Provided entries:
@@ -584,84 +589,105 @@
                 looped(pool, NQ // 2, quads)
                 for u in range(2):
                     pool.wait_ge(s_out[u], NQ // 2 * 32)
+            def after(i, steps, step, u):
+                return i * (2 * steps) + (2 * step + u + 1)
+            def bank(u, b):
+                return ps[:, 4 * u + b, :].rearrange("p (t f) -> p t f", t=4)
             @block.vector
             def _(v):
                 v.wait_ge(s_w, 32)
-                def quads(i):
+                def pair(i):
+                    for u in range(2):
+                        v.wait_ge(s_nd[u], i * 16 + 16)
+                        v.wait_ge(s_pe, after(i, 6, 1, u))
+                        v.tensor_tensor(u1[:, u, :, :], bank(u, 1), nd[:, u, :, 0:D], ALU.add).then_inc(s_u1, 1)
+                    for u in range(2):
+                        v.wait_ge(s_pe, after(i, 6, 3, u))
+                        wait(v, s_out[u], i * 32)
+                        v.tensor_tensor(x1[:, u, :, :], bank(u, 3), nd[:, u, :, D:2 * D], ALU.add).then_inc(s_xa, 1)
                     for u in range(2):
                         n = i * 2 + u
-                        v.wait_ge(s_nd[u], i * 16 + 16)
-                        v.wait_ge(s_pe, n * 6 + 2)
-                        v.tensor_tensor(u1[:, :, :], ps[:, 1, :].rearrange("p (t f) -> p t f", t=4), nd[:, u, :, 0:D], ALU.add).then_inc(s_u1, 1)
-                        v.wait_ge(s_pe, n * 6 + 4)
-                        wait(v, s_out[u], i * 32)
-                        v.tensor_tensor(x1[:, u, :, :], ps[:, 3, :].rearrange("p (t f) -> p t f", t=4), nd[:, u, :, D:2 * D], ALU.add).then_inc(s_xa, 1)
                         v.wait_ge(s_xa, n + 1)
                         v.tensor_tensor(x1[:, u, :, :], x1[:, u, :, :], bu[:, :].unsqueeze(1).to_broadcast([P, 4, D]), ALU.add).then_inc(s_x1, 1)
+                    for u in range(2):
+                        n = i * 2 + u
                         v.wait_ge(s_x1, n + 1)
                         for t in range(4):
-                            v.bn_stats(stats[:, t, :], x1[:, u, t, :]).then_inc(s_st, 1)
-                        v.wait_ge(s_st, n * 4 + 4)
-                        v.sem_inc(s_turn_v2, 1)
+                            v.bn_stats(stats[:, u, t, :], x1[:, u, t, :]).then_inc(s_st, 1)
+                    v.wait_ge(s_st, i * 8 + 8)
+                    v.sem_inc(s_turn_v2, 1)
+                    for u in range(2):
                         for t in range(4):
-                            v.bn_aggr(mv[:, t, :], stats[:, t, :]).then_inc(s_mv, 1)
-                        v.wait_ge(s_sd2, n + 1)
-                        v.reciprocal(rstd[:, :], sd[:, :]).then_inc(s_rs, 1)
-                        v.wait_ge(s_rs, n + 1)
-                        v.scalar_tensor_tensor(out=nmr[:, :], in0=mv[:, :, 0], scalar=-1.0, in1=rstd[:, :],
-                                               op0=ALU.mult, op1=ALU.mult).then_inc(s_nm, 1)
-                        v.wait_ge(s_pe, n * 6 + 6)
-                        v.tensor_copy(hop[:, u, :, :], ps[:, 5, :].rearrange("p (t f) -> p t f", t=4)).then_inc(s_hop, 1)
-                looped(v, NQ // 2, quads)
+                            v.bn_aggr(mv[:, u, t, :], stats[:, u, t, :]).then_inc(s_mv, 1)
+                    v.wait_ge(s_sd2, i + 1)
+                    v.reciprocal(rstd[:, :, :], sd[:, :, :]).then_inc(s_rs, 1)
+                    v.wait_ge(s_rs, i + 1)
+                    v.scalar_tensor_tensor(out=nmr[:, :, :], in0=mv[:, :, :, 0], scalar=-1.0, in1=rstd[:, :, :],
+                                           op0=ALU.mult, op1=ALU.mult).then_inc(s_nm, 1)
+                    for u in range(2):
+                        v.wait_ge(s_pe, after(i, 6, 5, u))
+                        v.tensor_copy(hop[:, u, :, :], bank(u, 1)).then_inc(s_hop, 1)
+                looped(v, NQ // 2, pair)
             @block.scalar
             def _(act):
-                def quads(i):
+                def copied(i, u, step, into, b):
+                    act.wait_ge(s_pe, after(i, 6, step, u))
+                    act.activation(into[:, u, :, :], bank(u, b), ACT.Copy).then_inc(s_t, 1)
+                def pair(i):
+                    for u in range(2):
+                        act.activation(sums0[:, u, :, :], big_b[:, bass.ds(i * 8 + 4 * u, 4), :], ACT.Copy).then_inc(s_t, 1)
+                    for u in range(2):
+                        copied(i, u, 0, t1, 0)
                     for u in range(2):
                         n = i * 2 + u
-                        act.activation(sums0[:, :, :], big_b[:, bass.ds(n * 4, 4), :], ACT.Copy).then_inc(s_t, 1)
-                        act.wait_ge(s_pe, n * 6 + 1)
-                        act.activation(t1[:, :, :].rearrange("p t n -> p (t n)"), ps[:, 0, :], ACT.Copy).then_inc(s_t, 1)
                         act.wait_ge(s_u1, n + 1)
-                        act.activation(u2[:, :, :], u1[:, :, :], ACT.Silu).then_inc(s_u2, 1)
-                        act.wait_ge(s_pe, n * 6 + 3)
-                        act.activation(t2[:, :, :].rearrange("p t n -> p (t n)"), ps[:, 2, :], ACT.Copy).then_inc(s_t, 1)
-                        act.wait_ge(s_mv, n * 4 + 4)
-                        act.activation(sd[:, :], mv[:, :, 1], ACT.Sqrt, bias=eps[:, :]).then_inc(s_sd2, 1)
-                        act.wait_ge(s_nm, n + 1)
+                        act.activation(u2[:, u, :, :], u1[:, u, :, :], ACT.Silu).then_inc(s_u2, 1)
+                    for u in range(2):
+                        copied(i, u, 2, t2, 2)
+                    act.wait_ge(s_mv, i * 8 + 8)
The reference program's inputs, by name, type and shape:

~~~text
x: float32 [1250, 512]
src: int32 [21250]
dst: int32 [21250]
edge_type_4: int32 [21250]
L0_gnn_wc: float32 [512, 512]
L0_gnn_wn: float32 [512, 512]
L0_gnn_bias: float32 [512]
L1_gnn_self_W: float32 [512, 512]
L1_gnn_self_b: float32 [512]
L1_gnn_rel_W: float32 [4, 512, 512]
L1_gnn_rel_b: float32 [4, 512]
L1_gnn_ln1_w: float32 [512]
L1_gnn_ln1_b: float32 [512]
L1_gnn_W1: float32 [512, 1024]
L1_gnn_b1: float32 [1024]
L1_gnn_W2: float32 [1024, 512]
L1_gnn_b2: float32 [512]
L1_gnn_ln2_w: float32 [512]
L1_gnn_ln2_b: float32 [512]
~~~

What is being asked: This exercise calls for an exact reproduction of the material.

Response below:
@@ -584,84 +589,105 @@
                 looped(pool, NQ // 2, quads)
                 for u in range(2):
                     pool.wait_ge(s_out[u], NQ // 2 * 32)
+            def after(i, steps, step, u):
+                return i * (2 * steps) + (2 * step + u + 1)
+            def bank(u, b):
+                return ps[:, 4 * u + b, :].rearrange("p (t f) -> p t f", t=4)
             @block.vector
             def _(v):
                 v.wait_ge(s_w, 32)
-                def quads(i):
+                def pair(i):
+                    for u in range(2):
+                        v.wait_ge(s_nd[u], i * 16 + 16)
+                        v.wait_ge(s_pe, after(i, 6, 1, u))
+                        v.tensor_tensor(u1[:, u, :, :], bank(u, 1), nd[:, u, :, 0:D], ALU.add).then_inc(s_u1, 1)
+                    for u in range(2):
+                        v.wait_ge(s_pe, after(i, 6, 3, u))
+                        wait(v, s_out[u], i * 32)
+                        v.tensor_tensor(x1[:, u, :, :], bank(u, 3), nd[:, u, :, D:2 * D], ALU.add).then_inc(s_xa, 1)
                     for u in range(2):
                         n = i * 2 + u
-                        v.wait_ge(s_nd[u], i * 16 + 16)
-                        v.wait_ge(s_pe, n * 6 + 2)
-                        v.tensor_tensor(u1[:, :, :], ps[:, 1, :].rearrange("p (t f) -> p t f", t=4), nd[:, u, :, 0:D], ALU.add).then_inc(s_u1, 1)
-                        v.wait_ge(s_pe, n * 6 + 4)
-                        wait(v, s_out[u], i * 32)
-                        v.tensor_tensor(x1[:, u, :, :], ps[:, 3, :].rearrange("p (t f) -> p t f", t=4), nd[:, u, :, D:2 * D], ALU.add).then_inc(s_xa, 1)
                         v.wait_ge(s_xa, n + 1)
                         v.tensor_tensor(x1[:, u, :, :], x1[:, u, :, :], bu[:, :].unsqueeze(1).to_broadcast([P, 4, D]), ALU.add).then_inc(s_x1, 1)
+                    for u in range(2):
+                        n = i * 2 + u
                         v.wait_ge(s_x1, n + 1)
                         for t in range(4):
-                            v.bn_stats(stats[:, t, :], x1[:, u, t, :]).then_inc(s_st, 1)
-                        v.wait_ge(s_st, n * 4 + 4)
-                        v.sem_inc(s_turn_v2, 1)
+                            v.bn_stats(stats[:, u, t, :], x1[:, u, t, :]).then_inc(s_st, 1)
+                    v.wait_ge(s_st, i * 8 + 8)
+                    v.sem_inc(s_turn_v2, 1)
+                    for u in range(2):
                         for t in range(4):
-                            v.bn_aggr(mv[:, t, :], stats[:, t, :]).then_inc(s_mv, 1)
-                        v.wait_ge(s_sd2, n + 1)
-                        v.reciprocal(rstd[:, :], sd[:, :]).then_inc(s_rs, 1)
-                        v.wait_ge(s_rs, n + 1)
-                        v.scalar_tensor_tensor(out=nmr[:, :], in0=mv[:, :, 0], scalar=-1.0, in1=rstd[:, :],
-                                               op0=ALU.mult, op1=ALU.mult).then_inc(s_nm, 1)
-                        v.wait_ge(s_pe, n * 6 + 6)
-                        v.tensor_copy(hop[:, u, :, :], ps[:, 5, :].rearrange("p (t f) -> p t f", t=4)).then_inc(s_hop, 1)
-                looped(v, NQ // 2, quads)
+                            v.bn_aggr(mv[:, u, t, :], stats[:, u, t, :]).then_inc(s_mv, 1)
+                    v.wait_ge(s_sd2, i + 1)
+                    v.reciprocal(rstd[:, :, :], sd[:, :, :]).then_inc(s_rs, 1)
+                    v.wait_ge(s_rs, i + 1)
+                    v.scalar_tensor_tensor(out=nmr[:, :, :], in0=mv[:, :, :, 0], scalar=-1.0, in1=rstd[:, :, :],
+                                           op0=ALU.mult, op1=ALU.mult).then_inc(s_nm, 1)
+                    for u in range(2):
+                        v.wait_ge(s_pe, after(i, 6, 5, u))
+                        v.tensor_copy(hop[:, u, :, :], bank(u, 1)).then_inc(s_hop, 1)
+                looped(v, NQ // 2, pair)
             @block.scalar
             def _(act):
-                def quads(i):
+                def copied(i, u, step, into, b):
+                    act.wait_ge(s_pe, after(i, 6, step, u))
+                    act.activation(into[:, u, :, :], bank(u, b), ACT.Copy).then_inc(s_t, 1)
+                def pair(i):
+                    for u in range(2):
+                        act.activation(sums0[:, u, :, :], big_b[:, bass.ds(i * 8 + 4 * u, 4), :], ACT.Copy).then_inc(s_t, 1)
+                    for u in range(2):
+                        copied(i, u, 0, t1, 0)
                     for u in range(2):
                         n = i * 2 + u
-                        act.activation(sums0[:, :, :], big_b[:, bass.ds(n * 4, 4), :], ACT.Copy).then_inc(s_t, 1)
-                        act.wait_ge(s_pe, n * 6 + 1)
-                        act.activation(t1[:, :, :].rearrange("p t n -> p (t n)"), ps[:, 0, :], ACT.Copy).then_inc(s_t, 1)
                         act.wait_ge(s_u1, n + 1)
-                        act.activation(u2[:, :, :], u1[:, :, :], ACT.Silu).then_inc(s_u2, 1)
-                        act.wait_ge(s_pe, n * 6 + 3)
-                        act.activation(t2[:, :, :].rearrange("p t n -> p (t n)"), ps[:, 2, :], ACT.Copy).then_inc(s_t, 1)
-                        act.wait_ge(s_mv, n * 4 + 4)
-                        act.activation(sd[:, :], mv[:, :, 1], ACT.Sqrt, bias=eps[:, :]).then_inc(s_sd2, 1)
-                        act.wait_ge(s_nm, n + 1)
+                        act.activation(u2[:, u, :, :], u1[:, u, :, :], ACT.Silu).then_inc(s_u2, 1)
+                    for u in range(2):
+                        copied(i, u, 2, t2, 2)
+                    act.wait_ge(s_mv, i * 8 + 8)
The reference program's inputs, by name, type and shape:

~~~text
x: float32 [1250, 512]
src: int32 [21250]
dst: int32 [21250]
edge_type_4: int32 [21250]
L0_gnn_wc: float32 [512, 512]
L0_gnn_wn: float32 [512, 512]
L0_gnn_bias: float32 [512]
L1_gnn_self_W: float32 [512, 512]
L1_gnn_self_b: float32 [512]
L1_gnn_rel_W: float32 [4, 512, 512]
L1_gnn_rel_b: float32 [4, 512]
L1_gnn_ln1_w: float32 [512]
L1_gnn_ln1_b: float32 [512]
L1_gnn_W1: float32 [512, 1024]
L1_gnn_b1: float32 [1024]
L1_gnn_W2: float32 [1024, 512]
L1_gnn_b2: float32 [512]
L1_gnn_ln2_w: float32 [512]
L1_gnn_ln2_b: float32 [512]
~~~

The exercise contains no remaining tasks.